The competition champions, Nano Precision Medical, won US$10,000. Second place was taken by Audiollo, a joint team from the University of Michigan and the Georgia Institute of Technology, which won US$3,000.
The other two finalists were Parallel Imaging Corp from the University of Oregon and Clean India from the University of Virginia.
The trio behind Nano Precision Medical impressed the judges by turning their scientific understanding into what the judges deemed a profitable medical technology product. The students' novel technology, NanoFlow, was developed a year ago. It is a system that can deliver a precise amount of medicine for several diseases, including hepatitis C, significantly relieving the discomfort of treatment for the illnesses.
With a soft-spoken presentation, the team compellingly spelled out their business ideas.
'The international market for hepatitis C treatment is quite large,' Ms Peng said. 'A lot of people with hepatitis C are in China. It's really nice to have judges from other countries, especially Asia. We've gotten really useful advice in terms of the market here and licensing.'
Dr Nason said this year's competition was of the highest quality. 'It's also one of the highest quality competitions we've seen internationally. All of the teams have viable products, products that you can really take to market.'
He said Nano Precision Medical addressed a very compelling need. 'They have the patent; they can go forward with it. The team just felt very confident that they would be successful.'
Steven DeKrey, HKUST's MBA programme director and senior associate dean of the business school, said the university decided to run its own competition after sending students overseas to compete in similar events for a number of years.

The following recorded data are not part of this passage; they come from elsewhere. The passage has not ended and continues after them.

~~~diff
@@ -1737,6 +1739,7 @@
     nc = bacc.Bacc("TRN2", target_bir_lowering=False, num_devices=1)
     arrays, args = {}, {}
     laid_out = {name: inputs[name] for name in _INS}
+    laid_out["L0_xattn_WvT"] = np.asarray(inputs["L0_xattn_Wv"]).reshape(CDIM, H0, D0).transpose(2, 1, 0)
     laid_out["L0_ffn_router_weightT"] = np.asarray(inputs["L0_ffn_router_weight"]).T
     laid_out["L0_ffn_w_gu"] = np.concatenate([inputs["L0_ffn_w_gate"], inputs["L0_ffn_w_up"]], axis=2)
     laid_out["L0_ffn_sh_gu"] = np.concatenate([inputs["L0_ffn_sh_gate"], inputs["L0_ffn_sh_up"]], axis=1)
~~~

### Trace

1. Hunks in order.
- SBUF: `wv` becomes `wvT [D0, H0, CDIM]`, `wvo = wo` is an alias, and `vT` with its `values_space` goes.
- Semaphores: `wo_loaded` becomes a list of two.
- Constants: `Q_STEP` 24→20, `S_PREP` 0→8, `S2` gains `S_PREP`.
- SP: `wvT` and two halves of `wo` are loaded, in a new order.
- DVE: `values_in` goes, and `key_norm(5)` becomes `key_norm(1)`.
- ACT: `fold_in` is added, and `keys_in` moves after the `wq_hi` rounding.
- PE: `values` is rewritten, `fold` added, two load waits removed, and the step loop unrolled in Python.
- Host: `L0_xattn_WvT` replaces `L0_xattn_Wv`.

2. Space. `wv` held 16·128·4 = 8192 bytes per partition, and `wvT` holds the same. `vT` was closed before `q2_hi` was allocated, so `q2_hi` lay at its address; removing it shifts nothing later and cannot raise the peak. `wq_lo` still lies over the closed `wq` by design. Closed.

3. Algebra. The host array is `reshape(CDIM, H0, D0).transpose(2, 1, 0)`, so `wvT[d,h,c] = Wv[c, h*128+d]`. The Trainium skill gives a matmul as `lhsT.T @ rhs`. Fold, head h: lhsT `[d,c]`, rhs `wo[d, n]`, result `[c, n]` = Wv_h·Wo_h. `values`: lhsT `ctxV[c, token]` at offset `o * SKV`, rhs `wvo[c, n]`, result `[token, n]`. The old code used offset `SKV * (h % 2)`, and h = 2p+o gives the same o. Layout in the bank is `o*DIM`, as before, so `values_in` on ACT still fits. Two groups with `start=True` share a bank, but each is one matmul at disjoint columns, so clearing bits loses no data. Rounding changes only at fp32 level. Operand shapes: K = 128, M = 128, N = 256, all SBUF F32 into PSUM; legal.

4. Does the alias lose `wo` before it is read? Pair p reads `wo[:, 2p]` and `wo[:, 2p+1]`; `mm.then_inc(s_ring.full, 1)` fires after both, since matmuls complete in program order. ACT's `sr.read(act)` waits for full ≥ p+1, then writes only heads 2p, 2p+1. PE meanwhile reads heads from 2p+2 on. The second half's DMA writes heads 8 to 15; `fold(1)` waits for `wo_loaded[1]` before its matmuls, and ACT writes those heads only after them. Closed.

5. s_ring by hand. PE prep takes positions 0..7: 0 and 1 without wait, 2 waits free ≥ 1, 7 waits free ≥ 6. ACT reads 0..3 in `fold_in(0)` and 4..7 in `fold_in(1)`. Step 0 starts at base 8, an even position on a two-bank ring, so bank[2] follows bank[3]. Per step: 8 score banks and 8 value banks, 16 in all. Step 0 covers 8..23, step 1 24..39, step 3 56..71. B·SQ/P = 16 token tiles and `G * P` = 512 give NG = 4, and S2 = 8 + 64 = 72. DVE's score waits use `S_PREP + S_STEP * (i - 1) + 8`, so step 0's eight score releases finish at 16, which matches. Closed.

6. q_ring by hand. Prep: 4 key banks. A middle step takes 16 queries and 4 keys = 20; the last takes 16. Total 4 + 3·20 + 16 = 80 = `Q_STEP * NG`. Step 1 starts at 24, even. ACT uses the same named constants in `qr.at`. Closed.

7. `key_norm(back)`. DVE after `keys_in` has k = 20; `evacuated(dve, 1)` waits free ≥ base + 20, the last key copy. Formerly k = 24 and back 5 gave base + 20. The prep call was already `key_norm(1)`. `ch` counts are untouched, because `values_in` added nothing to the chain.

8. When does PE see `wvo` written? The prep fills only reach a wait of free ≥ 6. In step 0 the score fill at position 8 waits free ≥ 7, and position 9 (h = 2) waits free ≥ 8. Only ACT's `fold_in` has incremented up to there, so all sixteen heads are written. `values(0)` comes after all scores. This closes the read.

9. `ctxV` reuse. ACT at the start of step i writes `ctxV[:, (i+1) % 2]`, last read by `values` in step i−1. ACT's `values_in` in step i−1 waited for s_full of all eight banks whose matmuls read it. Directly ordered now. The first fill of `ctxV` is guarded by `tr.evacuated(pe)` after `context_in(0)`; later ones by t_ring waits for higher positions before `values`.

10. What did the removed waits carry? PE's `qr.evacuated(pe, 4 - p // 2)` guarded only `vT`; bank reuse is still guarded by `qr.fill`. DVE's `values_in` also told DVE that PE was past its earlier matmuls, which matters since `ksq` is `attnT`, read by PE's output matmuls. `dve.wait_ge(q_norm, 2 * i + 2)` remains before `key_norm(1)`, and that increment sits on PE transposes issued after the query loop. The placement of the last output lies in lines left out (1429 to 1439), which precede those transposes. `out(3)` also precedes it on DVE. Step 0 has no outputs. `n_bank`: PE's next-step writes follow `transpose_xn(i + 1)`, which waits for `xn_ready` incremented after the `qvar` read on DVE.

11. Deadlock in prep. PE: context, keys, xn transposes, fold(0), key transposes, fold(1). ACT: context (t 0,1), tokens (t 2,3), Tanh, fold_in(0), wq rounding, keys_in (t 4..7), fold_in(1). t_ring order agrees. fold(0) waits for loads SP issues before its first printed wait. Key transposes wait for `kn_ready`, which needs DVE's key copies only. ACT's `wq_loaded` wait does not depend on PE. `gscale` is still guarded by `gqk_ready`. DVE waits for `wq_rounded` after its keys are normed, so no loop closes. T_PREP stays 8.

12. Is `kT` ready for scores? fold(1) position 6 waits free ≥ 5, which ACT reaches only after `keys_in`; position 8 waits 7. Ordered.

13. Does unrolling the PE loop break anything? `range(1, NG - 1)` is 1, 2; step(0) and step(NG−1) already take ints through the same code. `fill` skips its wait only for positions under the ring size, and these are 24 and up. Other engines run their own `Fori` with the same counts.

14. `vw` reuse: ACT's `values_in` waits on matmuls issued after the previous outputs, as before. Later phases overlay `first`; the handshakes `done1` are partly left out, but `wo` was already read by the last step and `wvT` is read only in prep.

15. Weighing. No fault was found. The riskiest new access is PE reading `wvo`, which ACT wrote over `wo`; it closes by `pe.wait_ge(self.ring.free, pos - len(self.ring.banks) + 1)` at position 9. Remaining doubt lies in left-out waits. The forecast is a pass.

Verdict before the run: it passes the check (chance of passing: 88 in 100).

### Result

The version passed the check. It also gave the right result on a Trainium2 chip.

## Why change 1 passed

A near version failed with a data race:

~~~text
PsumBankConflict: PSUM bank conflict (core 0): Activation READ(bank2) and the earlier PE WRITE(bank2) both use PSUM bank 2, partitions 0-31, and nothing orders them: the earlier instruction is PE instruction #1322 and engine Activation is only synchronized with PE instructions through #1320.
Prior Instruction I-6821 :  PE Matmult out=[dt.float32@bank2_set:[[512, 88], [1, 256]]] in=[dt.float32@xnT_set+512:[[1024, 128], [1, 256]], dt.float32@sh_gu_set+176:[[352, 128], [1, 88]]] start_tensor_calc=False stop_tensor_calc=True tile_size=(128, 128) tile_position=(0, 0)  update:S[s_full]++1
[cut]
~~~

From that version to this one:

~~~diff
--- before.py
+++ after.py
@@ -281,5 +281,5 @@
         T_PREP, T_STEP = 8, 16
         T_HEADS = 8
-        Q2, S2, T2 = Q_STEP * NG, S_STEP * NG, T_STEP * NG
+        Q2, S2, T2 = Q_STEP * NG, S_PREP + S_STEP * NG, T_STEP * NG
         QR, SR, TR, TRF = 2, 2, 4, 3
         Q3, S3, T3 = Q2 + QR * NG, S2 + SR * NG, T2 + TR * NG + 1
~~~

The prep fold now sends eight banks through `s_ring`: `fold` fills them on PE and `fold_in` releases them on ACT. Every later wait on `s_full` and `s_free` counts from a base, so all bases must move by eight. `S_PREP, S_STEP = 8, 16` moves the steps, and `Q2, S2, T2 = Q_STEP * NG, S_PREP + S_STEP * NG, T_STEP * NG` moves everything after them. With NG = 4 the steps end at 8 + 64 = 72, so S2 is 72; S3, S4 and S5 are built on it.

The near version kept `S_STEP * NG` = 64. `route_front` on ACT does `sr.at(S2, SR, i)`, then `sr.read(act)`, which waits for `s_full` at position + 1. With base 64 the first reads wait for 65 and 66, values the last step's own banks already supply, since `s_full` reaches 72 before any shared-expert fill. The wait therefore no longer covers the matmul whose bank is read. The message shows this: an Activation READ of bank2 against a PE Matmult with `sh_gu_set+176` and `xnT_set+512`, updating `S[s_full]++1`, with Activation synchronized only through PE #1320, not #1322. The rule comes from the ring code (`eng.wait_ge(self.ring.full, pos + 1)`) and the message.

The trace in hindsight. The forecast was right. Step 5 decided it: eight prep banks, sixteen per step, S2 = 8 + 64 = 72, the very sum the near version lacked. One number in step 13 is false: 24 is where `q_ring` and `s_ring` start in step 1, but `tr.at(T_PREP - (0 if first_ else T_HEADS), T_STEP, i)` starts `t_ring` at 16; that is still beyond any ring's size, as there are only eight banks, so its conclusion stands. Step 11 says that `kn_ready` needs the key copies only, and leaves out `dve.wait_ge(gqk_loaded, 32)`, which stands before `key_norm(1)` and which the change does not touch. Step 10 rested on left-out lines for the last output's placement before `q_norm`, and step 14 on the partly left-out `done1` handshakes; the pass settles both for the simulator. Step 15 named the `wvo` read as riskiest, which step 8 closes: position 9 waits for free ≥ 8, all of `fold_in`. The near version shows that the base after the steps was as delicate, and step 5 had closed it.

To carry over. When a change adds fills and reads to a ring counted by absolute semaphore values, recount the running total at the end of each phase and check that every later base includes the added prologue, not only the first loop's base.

'A business plan is about the totality of a business,' he said. When you write and present a business plan, you are actually covering the entire basis. We have found our students gaining a tremendous amount by focusing on a business plan. It's like running a business as a CEO.'
HKUST's MBA students were involved in running the competition, which was good leadership training in itself, he said.
The university's executive MBA programme, jointly organised with Kellogg School of Management at Northwestern University, was ranked No1 in the world by The Financial Times in 2007. HKUST's MBA programme was ranked 17th last year.